Winkleby Lab In the Prevention Research Center

The Stanford Nutrition Action Program: A Dietary Fat Intervention for Low-Literacy Adults

Howard-Pitney B, Winkleby MA, Albright CL, Bruce B, Fortmann SP  "The Stanford Nutrition Action Program: a dietary fat intervention for low-literacy adults."  Am J Public Health 1997;  87:  12:  1971-6:

Abstract overview:

     This study examines the effectiveness of The Stanford Nutrition Action program (SNAP) curriculum in lowering the dietary fat intake among low-income adults who have low literacy skills.

     As the American population becomes more and more diverse it can be hard to identify subgroups that may be at high risk for cardiovascular disease. One group at risk are adults with limited literacy abilities, and it is estimated that as many as 90 million or 48 percent of Americans fall into this category. Traditionally, low literacy rates have been positively correlated with lower education levels, income levels and occupational status, all of which are predictors of cardiovascular disease risk factors.

     This study compares the effectiveness of the SNAP classroom-based nutrition curriculum with another curriculum that was designed for low-income people, but that was not necessarily tailored to low-literacy adults. The SNAP materials use methods especially developed for adults with low literacy skills and consider principles of social learning theory and adult learning into the curriculum.

     More than 350 participants attended 24 classes that were randomized in the study. Eighty percent of the participants were women, and follow-up participation was strong: Seventy-nine percent of participants completed the baseline and first follow-up measurement. That number only fell by ten percent (to 69%) for participants who completed all three follow-up measurements.
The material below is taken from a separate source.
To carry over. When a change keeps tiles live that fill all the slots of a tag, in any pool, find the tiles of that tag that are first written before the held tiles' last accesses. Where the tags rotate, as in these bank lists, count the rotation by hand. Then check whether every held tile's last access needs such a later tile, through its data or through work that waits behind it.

     The SNAP intervention consisted of a 6-week classroom-based curriculum that targeted low-fat eating guidelines and featured a goal-setting component. Very few written materials were used in the classroom, with much emphasis on an interactive learning environment. A 12-week maintenance period followed that included contact with participants by telephone or mail. These contacts were made by SNAP teachers and research assistants and were designed to provide support and encouragement to participants.

     By contrast, the General Nutrition Intervention consisted mostly of lectures, a review of class handouts and recipes and the preparation of a recipe for the class to sample.

     At three different times in the study data were collected from the participants in the form of a questionnaire developed for lower reading levels. Questionnaires were collected when the participants first started the program (baseline), one week after finishing the classroom portion of the intervention (first follow-up), and one week after the maintenance portion of the intervention (second follow-up). Approximately 5 months lapsed between the baseline and second follow-up data collection.

     This study finds that the SNAP classes demonstrated greater improvement in nutrition knowledge, attitudes, and self-efficacy than those participants who only took part in the General Nutrition curriculum. SNAP participants also showed greater reductions in the amount of total fat and saturated fat that they consumed in their diets. Eight weeks after baseline data were assessed, the SNAP group showed a four percent reduction in the calories from total fat that they consumed. By contrast, the General Nutrition Intervention participants showed a one percent reduction in total fat consumed when assessed at the same time.

     Perhaps the most promising news is that all the positive intervention effects in the SNAP group were maintained for three months after the intervention was completed.

Secondary findings of the study:

    There were no significant differences in body mass index or blood cholesterol between the SNAP participants and the General Nutrition Intervention participants. Because this study only followed participants for three months, it is not surprising that these two physiological measures showed no change. SNAP curriculum emphasized eating less fat, but did not significantly address eating fewer calories or exercising.

Implications and recommendations from the study:

     This study demonstrates the need for appropriate health education materials for the millions of adults in the United States with low literacy skills. Community-based programs and health professionals who serve these populations might do well to incorporate culturally sensitive materials aimed at low-literacy learning into their programs. Additionally, the goal-setting aspect of each SNAP classroom lesson was very important to achieving behavioral change. And the follow-up support through phone calls and mail may explain how participants maintained the high level of change that they made during the classroom phase of the study.